Допросы на этом были окончены, и на следующий день начальник Истринского районного отделения НКВД лейтенант госбезопасности Киселёв подписал текст обвинительного заключения. После этого отец Василий был препровождён в Таганскую тюрьму в Москве, где начальник 3-го отделения 4-го отдела УГБ НКВД Воловщиков в последний раз его допросил. Расспросив, где священник жил и чем занимался до революции, он спросил:
— Какое вы имели хозяйство до революции?
— В 1900-х годах я имел корову. Больше ничего не имел. В 1929–1930 годах имел также корову. Затем продал.

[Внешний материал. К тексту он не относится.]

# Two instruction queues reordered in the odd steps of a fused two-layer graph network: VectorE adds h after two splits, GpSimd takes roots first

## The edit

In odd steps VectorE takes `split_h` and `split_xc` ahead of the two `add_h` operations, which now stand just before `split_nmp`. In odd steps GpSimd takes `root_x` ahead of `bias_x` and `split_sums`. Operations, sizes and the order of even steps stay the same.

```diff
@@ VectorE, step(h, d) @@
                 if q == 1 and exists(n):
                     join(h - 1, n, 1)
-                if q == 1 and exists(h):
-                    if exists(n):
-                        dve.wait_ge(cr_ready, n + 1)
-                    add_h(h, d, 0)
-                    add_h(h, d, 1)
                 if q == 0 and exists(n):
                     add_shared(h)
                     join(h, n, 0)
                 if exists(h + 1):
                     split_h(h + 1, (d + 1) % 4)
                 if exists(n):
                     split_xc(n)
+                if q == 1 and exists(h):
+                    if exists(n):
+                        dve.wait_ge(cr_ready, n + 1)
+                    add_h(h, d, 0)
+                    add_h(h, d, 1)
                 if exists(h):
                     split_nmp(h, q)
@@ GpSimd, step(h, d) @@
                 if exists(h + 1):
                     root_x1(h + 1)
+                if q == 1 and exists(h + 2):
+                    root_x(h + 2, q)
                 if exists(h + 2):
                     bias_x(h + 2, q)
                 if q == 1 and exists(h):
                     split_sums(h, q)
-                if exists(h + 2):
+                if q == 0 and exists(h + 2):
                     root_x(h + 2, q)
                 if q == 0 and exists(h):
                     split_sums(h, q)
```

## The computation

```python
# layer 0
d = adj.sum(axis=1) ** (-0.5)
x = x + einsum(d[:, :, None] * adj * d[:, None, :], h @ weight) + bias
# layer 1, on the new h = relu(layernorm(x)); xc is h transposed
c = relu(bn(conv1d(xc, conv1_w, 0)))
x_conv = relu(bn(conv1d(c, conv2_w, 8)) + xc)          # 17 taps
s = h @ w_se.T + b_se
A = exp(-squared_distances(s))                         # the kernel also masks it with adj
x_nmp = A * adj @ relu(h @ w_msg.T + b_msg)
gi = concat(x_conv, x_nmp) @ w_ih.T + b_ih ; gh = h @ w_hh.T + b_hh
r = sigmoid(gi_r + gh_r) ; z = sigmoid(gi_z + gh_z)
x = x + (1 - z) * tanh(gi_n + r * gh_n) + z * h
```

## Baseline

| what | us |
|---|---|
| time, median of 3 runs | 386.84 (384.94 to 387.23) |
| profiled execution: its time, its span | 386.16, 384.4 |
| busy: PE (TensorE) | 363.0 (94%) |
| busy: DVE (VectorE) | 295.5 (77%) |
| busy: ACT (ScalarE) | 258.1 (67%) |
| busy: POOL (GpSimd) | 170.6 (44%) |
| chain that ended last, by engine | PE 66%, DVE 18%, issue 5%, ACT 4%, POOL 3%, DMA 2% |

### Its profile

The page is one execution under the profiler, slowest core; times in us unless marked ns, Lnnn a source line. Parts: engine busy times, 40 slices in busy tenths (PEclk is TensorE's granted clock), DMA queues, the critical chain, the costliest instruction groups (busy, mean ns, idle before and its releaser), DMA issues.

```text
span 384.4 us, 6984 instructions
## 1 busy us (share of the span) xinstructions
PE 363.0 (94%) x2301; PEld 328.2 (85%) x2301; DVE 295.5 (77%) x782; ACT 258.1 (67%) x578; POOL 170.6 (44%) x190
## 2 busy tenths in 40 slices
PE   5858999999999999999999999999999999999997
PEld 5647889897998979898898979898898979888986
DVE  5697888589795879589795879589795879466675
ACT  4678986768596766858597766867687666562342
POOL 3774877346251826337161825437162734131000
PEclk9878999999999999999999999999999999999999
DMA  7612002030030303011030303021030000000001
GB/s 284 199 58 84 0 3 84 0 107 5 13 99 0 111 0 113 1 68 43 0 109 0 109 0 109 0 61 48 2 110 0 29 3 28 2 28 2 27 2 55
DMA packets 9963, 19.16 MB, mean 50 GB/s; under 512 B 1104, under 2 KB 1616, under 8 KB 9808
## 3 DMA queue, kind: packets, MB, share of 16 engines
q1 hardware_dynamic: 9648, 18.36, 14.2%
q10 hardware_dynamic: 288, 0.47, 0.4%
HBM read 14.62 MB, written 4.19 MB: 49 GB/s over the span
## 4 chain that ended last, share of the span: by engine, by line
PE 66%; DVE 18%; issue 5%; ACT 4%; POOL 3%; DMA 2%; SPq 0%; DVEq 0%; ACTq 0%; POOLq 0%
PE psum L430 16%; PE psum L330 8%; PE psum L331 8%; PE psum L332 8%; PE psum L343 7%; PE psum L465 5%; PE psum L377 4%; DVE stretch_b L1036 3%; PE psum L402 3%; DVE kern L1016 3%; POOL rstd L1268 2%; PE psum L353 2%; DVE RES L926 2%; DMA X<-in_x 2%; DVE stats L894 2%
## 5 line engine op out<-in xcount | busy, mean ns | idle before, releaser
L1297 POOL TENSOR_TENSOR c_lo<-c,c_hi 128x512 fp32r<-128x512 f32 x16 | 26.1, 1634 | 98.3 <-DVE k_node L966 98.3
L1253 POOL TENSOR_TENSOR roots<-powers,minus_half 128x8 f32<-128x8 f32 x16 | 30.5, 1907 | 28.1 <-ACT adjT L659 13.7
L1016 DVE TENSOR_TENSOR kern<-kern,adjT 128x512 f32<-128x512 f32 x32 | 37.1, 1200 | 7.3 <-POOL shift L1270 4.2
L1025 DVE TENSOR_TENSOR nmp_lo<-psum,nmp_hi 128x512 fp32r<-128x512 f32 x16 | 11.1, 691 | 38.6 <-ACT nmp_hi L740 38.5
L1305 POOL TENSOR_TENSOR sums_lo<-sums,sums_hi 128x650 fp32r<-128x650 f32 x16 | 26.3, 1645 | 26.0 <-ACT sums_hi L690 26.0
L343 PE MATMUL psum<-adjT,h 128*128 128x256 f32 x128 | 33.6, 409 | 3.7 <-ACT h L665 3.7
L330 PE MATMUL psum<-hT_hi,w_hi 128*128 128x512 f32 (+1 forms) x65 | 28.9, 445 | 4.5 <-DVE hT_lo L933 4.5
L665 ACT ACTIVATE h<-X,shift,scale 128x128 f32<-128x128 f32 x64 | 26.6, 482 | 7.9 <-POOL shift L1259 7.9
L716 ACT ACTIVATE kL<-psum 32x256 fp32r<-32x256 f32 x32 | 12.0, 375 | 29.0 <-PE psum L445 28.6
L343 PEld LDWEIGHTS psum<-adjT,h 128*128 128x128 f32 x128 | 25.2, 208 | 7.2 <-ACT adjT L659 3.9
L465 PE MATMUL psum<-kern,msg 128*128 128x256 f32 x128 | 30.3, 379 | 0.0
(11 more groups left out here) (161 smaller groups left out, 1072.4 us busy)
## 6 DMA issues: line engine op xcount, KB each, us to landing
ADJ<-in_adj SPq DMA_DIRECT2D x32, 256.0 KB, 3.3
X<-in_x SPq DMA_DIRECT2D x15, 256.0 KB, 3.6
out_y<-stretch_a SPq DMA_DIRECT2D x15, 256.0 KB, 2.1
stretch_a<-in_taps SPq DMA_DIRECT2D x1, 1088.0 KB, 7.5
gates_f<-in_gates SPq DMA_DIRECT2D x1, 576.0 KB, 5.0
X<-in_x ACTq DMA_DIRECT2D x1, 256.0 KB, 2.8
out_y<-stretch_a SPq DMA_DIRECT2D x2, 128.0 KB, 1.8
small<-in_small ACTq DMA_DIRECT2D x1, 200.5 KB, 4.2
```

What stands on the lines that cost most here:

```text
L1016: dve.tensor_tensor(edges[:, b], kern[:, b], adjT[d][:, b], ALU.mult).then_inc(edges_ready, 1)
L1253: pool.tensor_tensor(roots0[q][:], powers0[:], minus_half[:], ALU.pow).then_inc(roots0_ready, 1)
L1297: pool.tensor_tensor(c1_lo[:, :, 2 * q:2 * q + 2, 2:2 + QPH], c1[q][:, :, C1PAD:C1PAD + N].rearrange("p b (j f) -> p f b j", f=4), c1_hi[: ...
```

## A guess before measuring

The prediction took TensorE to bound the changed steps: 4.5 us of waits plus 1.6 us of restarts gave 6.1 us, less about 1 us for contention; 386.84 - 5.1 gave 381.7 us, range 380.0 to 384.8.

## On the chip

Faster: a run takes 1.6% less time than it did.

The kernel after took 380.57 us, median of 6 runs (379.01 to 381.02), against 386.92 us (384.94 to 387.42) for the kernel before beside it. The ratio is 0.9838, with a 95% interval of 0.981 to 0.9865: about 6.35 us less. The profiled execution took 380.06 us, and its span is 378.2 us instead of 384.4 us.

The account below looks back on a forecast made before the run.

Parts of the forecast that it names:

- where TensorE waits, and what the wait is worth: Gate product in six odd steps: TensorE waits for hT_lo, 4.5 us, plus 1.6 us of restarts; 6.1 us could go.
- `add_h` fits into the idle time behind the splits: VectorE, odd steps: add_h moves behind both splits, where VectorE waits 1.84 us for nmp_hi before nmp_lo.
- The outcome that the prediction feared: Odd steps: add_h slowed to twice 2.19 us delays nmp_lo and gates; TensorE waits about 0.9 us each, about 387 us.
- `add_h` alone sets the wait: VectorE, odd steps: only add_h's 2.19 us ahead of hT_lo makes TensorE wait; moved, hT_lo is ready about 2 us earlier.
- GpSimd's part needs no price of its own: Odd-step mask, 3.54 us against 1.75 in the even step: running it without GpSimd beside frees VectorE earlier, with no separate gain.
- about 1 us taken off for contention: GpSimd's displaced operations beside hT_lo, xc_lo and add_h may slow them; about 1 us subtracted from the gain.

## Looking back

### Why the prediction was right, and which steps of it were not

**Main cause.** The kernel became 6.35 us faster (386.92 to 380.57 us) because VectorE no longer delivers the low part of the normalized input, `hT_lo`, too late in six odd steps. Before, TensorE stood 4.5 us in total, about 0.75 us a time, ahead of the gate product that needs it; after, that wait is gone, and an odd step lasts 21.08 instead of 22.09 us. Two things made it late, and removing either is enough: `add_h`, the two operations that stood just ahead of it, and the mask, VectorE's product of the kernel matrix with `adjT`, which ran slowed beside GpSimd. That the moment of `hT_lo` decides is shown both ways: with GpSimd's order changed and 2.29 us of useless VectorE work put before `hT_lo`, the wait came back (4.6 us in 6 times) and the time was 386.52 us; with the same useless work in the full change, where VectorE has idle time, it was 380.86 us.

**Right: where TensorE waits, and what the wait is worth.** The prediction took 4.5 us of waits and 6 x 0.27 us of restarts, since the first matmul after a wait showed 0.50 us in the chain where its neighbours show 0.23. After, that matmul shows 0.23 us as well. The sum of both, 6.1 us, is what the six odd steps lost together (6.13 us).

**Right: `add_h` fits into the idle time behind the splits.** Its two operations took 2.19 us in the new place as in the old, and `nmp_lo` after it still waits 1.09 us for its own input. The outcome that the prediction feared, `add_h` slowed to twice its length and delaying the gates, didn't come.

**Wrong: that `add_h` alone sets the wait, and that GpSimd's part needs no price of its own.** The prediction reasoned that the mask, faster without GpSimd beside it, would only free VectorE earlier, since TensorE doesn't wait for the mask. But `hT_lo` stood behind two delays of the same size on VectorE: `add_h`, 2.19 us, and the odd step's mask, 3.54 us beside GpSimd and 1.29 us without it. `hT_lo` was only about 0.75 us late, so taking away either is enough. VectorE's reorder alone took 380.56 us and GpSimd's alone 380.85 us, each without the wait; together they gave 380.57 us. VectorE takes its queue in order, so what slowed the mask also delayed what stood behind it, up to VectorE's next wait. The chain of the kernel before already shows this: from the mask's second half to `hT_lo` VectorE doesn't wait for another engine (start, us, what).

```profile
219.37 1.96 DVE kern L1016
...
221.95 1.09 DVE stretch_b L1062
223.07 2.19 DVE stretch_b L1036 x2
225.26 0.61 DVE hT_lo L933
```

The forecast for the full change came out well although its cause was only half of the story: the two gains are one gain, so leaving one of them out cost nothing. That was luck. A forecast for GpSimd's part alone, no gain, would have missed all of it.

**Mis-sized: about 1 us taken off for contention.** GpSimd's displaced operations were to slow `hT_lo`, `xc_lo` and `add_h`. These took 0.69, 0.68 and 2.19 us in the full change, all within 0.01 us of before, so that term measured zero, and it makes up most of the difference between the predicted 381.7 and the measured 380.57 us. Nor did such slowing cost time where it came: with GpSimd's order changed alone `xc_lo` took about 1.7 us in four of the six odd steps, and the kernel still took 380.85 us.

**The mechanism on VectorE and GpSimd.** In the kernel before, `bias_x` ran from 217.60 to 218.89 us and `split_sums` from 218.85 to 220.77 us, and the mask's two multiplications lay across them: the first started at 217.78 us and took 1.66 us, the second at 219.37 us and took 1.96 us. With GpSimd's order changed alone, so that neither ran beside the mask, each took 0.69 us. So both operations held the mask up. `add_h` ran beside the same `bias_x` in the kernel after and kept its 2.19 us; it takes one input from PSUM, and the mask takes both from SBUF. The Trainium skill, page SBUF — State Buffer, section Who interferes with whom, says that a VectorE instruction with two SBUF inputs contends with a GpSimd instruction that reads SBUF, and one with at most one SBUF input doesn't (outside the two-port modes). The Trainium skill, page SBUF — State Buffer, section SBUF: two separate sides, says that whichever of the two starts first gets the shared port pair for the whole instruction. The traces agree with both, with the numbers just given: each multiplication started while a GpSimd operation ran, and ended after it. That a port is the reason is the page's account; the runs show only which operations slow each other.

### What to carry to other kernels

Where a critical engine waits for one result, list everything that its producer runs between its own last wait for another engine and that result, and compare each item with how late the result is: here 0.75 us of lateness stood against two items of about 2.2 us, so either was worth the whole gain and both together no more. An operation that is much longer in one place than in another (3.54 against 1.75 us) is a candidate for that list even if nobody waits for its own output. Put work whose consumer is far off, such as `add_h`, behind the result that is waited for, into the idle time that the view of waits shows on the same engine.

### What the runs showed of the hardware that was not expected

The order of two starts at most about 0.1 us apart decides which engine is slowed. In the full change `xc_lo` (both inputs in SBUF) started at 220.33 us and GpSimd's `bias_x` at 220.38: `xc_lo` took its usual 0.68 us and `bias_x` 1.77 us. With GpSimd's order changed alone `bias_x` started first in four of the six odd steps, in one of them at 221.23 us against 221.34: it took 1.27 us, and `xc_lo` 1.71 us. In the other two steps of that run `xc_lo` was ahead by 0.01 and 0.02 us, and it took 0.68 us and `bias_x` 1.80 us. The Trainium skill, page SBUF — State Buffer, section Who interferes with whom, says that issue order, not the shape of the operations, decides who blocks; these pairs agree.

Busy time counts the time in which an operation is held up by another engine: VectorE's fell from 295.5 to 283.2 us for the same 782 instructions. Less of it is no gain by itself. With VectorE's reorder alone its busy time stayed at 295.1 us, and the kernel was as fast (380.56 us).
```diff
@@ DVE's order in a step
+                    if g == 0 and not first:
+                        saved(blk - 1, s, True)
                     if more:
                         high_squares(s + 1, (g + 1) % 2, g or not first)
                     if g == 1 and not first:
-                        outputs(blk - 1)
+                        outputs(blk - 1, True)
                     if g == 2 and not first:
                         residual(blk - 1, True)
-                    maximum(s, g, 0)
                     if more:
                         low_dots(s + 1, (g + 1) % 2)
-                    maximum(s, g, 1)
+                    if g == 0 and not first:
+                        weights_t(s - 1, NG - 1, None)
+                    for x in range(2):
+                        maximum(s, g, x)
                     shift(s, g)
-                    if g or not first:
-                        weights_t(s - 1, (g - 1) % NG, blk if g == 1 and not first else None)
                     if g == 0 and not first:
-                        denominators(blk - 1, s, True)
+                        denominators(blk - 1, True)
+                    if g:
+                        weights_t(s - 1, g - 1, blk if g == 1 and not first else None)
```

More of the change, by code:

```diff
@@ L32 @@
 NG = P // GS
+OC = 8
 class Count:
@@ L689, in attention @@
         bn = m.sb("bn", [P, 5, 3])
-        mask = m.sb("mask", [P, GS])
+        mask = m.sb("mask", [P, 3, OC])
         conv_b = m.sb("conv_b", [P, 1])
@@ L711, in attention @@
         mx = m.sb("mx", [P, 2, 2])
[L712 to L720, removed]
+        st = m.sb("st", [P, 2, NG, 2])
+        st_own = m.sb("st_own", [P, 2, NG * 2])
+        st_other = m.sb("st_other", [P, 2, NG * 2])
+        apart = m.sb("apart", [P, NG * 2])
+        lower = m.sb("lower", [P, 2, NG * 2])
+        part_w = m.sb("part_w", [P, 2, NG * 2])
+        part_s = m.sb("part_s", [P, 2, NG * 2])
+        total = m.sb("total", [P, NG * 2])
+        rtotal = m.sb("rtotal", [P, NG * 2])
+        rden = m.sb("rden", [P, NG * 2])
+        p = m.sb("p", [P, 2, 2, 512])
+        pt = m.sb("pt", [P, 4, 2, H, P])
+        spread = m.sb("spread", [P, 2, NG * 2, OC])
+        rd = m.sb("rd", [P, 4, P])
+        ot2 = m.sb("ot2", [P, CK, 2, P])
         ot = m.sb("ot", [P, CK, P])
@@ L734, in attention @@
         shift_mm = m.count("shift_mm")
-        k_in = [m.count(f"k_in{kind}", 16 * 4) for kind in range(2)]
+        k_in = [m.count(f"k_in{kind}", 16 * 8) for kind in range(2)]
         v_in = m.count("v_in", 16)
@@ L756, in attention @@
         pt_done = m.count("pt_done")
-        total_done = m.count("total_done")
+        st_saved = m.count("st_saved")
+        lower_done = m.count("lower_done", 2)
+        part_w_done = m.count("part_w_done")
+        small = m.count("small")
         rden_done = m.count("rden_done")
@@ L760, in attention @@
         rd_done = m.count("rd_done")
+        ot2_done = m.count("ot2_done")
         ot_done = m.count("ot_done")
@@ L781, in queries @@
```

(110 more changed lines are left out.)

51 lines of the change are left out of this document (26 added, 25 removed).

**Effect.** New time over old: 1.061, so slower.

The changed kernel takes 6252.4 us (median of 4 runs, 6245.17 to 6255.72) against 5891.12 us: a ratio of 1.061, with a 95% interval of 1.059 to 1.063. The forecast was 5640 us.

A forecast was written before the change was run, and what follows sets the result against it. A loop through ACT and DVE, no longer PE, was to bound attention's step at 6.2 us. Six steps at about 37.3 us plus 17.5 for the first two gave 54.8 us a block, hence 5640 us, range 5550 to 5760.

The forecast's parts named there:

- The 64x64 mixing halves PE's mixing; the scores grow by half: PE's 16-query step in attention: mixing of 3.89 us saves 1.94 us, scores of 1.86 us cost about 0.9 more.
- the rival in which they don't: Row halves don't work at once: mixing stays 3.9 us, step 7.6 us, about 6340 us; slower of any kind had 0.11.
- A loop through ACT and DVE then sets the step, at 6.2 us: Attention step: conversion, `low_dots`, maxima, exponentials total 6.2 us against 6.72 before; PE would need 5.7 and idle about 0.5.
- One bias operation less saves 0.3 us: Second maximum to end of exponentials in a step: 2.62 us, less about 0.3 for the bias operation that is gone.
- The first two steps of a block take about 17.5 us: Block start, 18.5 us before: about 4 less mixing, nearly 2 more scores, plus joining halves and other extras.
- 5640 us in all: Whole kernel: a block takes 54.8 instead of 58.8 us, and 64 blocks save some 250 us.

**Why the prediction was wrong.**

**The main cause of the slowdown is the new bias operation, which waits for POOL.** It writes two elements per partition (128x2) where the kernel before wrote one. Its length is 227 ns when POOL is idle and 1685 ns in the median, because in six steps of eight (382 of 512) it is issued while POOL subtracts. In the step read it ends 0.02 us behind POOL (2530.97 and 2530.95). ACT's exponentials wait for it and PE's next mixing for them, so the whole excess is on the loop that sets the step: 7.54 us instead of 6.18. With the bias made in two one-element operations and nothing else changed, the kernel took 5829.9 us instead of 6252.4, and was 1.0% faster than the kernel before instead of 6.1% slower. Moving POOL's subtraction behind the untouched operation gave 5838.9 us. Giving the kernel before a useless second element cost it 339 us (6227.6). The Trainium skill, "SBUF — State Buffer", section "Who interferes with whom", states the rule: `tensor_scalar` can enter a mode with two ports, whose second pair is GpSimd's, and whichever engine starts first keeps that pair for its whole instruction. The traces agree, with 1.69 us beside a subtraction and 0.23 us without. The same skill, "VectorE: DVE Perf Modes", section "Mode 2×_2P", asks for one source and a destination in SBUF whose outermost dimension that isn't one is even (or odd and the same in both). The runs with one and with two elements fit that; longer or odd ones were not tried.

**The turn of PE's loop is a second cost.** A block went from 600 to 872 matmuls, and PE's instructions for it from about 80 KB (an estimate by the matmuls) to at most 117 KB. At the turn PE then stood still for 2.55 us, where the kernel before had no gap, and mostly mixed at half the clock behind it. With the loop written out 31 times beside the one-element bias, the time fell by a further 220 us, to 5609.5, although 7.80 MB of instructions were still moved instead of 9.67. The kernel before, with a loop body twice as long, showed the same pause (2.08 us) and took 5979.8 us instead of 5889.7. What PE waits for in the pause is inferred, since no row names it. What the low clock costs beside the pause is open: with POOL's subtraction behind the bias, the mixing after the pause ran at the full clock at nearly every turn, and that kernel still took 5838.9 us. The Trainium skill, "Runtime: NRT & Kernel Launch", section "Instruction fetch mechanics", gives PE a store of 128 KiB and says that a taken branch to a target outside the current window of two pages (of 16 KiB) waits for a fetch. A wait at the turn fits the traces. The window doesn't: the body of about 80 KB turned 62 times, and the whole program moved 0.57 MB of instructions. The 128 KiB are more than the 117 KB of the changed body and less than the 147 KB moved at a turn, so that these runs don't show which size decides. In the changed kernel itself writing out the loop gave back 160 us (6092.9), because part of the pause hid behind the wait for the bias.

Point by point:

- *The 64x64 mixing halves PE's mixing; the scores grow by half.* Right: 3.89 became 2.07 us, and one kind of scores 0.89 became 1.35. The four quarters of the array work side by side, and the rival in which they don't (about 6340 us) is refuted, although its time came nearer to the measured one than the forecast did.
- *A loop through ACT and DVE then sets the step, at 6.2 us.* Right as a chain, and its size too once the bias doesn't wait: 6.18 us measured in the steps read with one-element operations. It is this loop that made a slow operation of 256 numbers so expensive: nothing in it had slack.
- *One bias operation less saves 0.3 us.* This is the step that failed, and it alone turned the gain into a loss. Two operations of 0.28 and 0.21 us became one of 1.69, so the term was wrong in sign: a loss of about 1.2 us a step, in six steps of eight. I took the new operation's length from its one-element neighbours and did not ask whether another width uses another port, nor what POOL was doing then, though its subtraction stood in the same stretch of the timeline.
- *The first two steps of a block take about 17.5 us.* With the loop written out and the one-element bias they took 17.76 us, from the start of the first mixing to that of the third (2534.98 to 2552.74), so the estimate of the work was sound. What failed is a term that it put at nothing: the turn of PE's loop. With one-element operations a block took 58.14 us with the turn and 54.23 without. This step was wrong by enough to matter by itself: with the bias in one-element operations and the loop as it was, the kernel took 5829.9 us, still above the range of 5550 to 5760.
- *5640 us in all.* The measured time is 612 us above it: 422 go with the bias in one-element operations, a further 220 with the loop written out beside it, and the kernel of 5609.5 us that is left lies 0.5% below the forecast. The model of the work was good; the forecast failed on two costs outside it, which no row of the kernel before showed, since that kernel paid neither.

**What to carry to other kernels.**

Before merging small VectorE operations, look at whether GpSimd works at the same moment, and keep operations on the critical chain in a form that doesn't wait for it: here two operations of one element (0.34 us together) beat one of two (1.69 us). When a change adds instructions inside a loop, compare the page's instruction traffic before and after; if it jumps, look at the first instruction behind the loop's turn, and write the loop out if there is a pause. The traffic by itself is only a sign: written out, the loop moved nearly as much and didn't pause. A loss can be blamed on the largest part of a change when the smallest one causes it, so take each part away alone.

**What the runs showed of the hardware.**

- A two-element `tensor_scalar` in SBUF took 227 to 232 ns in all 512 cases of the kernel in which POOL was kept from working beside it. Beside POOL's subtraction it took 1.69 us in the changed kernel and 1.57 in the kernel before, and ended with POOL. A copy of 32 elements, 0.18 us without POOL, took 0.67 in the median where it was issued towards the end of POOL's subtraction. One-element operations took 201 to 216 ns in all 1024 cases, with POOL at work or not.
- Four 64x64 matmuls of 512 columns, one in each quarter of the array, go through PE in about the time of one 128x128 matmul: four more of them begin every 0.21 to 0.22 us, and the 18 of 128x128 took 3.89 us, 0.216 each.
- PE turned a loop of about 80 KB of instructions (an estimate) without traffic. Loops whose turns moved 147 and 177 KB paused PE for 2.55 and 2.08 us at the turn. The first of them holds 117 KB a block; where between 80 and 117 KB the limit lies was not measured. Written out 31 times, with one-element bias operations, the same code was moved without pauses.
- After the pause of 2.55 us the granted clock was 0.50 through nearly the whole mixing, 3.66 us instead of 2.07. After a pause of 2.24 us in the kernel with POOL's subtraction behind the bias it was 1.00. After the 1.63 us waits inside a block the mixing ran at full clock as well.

— Значит, в течение сорока лет у вас источником дохода была служба в церкви? — спросил его следователь.
— Да, — ответил отец Василий.
— Вы признаёте себя виновным в том, что вели контрреволюционную деятельность?
— Нет, не признаю, — ответил священник, и на этом следствие было закончено.

Приведено в исполнение 20 сентября 1937 года.
Выписка из акта о расстреле священномученика
19 сентября 1937 года тройка при УНКВД СССР по Московской области приговорила священника Василия Сунгурова к расстрелу. Он был расстрелян на Бутовском полигоне на следующий день, 20 сентября, и погребён в общей безвестной могиле.